In the throes of a dire, desperate, struggle women are co-opted but, once the danger is passed; once the war is over, they are ushered back into their traditional service roles. As often, significance is hidden in the minor and casual. For example, Alexievich visits a house to interview a former female fighter but her husband sends her to the kitchen to prepare something for their guest while he takes over the conversation. Conservative Tamil society has reasserted itself, and Tamil Tiger women who enjoyed as much scope as the men; who did as well, if not better than their male counterparts, are now consigned to play traditional roles. A former female Tamil Tiger fighter cannot even climb onto a low wall to pluck a ripe fruit because that would be un-ladylike: see ‘Haunted by her Yesterdays’ on the Internet at: https://www.youtube.com/watch?v=nSSv9Kk3tkI
During the war, women volunteers were admired, honoured and loved but now these women have to fight an unseen war, one of suspicion and slander. “How did the Motherland meet us? It was only forty years ago, but my cheeks still burn.” What were you up to at the front with all those men? “We know what you did there! You lured our men…” One is reminded of ‘Ball of Fat’ (‘Boule de Suif’), perhaps the most famous of Guy de Maupassant’s short stories, and its exposure of selfishness and society’s hypocrisy. Truly, as one former fighter says, happiness is over the mountains but grief is just over your shoulder. (Perhaps, this is a Russian saying?) Or as Achebe expresses it, when sorrow knocks at your door and you say there’s no seat for him in your hut, he tells you not to worry because he has brought along his own stool. Given state neglect and social attitudes, the women do not speak openly about these matters. An exception is a woman whose children, all five of them, were killed. Now, being insane, she talks openly.

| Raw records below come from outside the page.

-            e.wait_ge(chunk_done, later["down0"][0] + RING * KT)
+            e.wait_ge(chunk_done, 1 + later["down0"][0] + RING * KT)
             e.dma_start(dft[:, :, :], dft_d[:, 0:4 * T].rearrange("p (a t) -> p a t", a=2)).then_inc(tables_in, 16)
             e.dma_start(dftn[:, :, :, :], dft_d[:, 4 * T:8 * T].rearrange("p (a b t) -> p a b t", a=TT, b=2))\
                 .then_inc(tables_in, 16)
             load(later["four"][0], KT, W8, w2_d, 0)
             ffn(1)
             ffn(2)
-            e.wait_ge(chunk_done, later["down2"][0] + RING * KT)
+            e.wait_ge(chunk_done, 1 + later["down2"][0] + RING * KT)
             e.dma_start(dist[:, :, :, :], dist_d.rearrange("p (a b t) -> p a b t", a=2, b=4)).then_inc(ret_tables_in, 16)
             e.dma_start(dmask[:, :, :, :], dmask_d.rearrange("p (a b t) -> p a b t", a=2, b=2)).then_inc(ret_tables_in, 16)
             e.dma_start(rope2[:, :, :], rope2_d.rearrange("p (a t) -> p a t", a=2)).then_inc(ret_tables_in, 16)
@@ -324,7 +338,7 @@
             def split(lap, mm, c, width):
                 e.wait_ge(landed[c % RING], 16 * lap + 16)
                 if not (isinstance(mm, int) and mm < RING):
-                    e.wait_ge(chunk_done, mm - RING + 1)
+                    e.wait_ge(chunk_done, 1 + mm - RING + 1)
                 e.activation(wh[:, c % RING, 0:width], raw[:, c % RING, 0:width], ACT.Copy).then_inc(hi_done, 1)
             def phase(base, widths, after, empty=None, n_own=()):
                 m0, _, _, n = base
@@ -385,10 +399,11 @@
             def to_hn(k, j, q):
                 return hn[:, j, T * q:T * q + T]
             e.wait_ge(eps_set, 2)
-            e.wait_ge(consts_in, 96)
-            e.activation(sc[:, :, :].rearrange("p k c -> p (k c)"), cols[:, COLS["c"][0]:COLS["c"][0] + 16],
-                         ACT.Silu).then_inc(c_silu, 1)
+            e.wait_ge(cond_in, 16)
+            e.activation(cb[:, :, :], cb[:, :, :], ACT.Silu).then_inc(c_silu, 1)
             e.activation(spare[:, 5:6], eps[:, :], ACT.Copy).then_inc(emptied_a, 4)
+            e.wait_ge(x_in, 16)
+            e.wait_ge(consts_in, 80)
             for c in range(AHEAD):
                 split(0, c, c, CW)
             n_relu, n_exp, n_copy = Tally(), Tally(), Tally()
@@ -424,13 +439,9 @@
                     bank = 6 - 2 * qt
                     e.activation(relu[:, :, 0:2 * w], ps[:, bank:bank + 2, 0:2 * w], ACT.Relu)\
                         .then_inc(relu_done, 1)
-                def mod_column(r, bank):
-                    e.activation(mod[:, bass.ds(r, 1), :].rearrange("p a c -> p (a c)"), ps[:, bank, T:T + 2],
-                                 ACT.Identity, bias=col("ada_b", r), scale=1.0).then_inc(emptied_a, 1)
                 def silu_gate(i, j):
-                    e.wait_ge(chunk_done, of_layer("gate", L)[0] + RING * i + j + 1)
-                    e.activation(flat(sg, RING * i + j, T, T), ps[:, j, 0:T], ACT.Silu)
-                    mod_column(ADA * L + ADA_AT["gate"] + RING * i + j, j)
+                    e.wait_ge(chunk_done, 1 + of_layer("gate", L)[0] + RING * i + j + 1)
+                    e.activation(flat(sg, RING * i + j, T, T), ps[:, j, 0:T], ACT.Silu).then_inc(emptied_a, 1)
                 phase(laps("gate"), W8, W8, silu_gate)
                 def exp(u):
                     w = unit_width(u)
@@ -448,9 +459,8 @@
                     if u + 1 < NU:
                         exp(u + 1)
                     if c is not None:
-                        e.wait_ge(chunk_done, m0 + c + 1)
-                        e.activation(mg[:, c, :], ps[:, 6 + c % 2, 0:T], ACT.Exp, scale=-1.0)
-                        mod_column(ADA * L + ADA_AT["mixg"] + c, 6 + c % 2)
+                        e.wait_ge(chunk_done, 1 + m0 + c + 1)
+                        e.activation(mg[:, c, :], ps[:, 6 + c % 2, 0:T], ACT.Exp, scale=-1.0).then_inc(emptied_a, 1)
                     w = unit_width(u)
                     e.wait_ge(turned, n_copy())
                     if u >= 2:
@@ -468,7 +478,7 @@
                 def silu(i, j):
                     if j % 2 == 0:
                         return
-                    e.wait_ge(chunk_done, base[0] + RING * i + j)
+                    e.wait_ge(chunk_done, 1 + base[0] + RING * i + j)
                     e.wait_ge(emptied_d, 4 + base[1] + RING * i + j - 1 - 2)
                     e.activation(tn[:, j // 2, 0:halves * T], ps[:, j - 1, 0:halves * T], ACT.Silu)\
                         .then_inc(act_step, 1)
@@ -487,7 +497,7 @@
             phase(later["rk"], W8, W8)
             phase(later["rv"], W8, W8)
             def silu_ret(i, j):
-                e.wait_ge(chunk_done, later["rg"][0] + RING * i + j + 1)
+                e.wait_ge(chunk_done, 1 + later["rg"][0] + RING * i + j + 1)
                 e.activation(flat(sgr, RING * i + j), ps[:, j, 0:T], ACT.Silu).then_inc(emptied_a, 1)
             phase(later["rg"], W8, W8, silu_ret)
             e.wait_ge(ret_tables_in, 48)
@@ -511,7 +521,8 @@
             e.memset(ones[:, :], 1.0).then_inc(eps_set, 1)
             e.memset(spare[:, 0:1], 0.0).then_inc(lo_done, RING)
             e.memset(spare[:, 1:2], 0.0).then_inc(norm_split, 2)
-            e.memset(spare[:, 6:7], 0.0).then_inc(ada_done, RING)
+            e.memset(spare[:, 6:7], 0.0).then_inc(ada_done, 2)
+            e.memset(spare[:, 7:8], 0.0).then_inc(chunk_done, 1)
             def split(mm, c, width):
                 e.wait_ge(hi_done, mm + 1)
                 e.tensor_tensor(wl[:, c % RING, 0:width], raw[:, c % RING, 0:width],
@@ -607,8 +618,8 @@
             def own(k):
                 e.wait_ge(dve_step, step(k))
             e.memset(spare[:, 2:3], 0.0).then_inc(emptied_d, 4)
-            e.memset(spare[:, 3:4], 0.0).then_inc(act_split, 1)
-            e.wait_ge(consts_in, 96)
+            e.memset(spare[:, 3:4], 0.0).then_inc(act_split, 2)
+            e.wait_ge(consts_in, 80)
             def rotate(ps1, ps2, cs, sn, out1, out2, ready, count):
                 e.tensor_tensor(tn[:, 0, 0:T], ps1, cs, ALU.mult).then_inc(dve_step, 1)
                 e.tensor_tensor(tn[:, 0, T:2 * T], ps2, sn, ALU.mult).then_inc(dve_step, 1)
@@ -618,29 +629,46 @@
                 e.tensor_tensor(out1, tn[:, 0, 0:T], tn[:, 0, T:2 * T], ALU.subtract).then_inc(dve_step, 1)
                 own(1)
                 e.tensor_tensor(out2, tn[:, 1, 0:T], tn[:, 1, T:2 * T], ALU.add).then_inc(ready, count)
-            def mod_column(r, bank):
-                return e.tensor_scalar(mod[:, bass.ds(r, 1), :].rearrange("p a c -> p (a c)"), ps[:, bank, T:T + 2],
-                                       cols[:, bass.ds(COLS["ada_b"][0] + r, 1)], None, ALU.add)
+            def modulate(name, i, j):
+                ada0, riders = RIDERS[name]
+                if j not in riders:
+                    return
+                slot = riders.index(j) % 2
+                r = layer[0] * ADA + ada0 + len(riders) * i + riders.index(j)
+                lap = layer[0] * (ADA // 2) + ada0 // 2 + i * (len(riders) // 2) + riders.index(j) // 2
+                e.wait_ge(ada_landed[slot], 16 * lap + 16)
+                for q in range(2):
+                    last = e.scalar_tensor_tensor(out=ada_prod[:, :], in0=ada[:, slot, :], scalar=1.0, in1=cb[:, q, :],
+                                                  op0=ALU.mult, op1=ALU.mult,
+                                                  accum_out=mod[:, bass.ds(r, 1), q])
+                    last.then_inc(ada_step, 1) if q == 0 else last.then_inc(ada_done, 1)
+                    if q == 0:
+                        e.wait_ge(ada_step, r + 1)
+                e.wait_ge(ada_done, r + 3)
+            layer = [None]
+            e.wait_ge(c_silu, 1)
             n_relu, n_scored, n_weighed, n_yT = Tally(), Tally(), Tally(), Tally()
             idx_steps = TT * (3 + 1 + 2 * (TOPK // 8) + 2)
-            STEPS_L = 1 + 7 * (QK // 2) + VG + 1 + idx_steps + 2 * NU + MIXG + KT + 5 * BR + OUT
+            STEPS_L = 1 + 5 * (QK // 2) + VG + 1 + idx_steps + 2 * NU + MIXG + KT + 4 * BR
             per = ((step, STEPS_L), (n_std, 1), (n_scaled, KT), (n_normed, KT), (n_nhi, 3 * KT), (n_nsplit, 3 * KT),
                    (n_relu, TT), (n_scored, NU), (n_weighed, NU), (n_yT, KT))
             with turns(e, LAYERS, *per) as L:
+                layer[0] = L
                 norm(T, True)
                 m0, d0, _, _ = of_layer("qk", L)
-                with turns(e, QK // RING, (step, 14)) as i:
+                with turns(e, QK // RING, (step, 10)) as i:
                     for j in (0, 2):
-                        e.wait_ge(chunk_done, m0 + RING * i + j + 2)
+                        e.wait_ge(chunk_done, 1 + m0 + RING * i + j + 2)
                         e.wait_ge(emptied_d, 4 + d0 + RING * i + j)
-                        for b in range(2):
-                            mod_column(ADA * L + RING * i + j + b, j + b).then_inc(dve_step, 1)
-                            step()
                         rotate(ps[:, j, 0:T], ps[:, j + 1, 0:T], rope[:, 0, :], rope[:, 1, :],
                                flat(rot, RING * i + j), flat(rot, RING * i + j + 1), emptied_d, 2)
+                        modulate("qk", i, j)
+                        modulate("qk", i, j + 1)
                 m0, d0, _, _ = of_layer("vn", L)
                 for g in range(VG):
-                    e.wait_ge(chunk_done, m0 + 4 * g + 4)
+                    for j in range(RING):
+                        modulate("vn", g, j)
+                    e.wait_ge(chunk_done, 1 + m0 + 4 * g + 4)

To read Unwomanly Face as being about the experience of some Soviet Union female combatants or to make comparisons only with Sri Lanka would be a limitation and, therefore, a loss. We study particulars in order to understand wider phenomena, transcending place and time. I suggest: All wars are defeats. In other words, war is the result of our failure, humanity’s failure, to co-exist without recourse to large-scale violence, destruction and death. (The Buddha's central doctrine is of Avijja: ignorance.)
Wars are begun by men, but women pay an equal, if not greater, price: see Achebe’s short story, ‘Girls at War’ where a collapse of morale following defeat is followed by a collapse in morals. In other words, ‘morale’ and ‘morals’ are related terms. And it’s not only women; not only human beings but “the earth, the birds, the trees. All that lives on earth with us” (page X1V). War is ubiquitous, universal and as old as human history. It is “ordinary and indiscriminate” (page 67) but at the same time, for combatants, for family and those affected, war is intensely personal and life-changing. The Nobel Committee in making the award to Alexievich stated, inter alia, that her writing was “a monument to suffering and courage”. We must not allow statistics, numbers and figures, to depersonalise and conceal what, at root, is intensely and uniquely private and personal.